Member of the Provincial Assembly of Khyber Pakhtunkhwa
- In office 13 August 2018 – 18 January 2023
- Constituency: PK-82 (Kohat-III)
- In office 31 May 2013 – 28 May 2018
- Constituency: Constituency PK-38 (Kohat-II)

Personal details
- Born: 2 March 1978 (age 48) Kohat, Khyber Pakhtunkhwa, Pakistan
- Party: ANP (2025-present)
- Other political affiliations: PTI-P (2023-2025) PTI (2013-2023)

= Zia Ullah Khan Bangash =

Pakistani politician

Zia Ullah Khan Bangash is a Pakistani politician who had been a Member of the Provincial Assembly of Khyber Pakhtunkhwa, from May 2013 to May 2018 and from August 2018 to January 2023. He was Advisor to the Chief Minister of Khyber Pakhtunkhwa on Science Technology and Information Technology but resigned from his post on 17 April 2021 stating that he is resigning due to "unavoidable circumstances".

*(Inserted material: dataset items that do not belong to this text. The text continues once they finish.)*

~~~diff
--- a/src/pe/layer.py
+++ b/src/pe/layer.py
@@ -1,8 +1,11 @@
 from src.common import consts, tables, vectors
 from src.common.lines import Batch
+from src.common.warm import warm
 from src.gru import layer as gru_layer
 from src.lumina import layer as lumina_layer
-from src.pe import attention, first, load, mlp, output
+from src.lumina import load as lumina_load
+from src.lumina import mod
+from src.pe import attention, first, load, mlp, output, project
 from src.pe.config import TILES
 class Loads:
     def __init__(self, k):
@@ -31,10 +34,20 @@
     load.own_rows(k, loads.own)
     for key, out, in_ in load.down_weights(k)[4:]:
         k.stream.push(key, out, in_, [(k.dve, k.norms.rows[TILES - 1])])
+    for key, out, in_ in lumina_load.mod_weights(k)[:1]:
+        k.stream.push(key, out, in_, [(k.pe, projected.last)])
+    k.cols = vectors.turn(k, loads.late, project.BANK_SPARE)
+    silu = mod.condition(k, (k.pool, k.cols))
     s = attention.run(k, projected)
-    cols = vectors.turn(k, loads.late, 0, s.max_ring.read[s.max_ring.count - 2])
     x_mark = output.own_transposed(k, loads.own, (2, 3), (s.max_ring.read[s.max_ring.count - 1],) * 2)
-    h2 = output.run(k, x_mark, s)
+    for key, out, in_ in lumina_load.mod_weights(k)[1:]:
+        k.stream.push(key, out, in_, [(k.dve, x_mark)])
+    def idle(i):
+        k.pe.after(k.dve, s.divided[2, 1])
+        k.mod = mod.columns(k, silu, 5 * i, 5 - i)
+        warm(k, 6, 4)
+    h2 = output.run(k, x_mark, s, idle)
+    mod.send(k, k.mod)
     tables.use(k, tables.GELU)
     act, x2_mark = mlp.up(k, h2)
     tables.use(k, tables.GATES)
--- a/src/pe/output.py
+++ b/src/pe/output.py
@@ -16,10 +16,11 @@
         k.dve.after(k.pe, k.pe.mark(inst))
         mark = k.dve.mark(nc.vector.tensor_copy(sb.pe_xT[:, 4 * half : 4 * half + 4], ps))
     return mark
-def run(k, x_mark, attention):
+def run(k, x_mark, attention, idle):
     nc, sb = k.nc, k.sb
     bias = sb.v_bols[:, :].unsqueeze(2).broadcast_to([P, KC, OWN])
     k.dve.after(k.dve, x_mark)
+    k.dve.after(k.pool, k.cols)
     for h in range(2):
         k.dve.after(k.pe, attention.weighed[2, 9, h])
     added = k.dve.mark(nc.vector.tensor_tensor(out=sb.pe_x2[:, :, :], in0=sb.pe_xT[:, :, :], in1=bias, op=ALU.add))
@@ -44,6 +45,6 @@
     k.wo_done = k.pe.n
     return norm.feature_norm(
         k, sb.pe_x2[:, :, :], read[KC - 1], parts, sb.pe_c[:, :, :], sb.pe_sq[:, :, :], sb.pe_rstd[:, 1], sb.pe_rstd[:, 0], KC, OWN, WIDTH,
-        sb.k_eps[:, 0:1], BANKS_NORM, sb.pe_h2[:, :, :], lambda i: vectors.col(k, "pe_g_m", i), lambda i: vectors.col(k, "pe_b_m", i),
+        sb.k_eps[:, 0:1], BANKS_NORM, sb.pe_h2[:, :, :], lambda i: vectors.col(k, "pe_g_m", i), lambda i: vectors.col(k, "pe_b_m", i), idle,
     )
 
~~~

==Early life and education==
He was born on 2 March 1978 in Kohat.

He has a degree in Master of Arts in Political Science.

==Political career==

He was elected to the Provincial Assembly of Khyber Pakhtunkhwa as a candidate of Pakistan Tehreek-e-Insaf (PTI) from Constituency PK-38 Kohat-II in 2013 Pakistani general election. He received 20,796 votes and defeated a candidate of Pakistan Peoples Party.

He was re-elected to Provincial Assembly of Khyber Pakhtunkhwa as a candidate of PTI from Constituency PK-82 (Kohat-III) in 2018 Pakistani general election.

On 14 September 2018, he was appointed as adviser to the Chief Minister of Khyber Pakhtunkhwa Mahmood Khan for elementary and secondary education.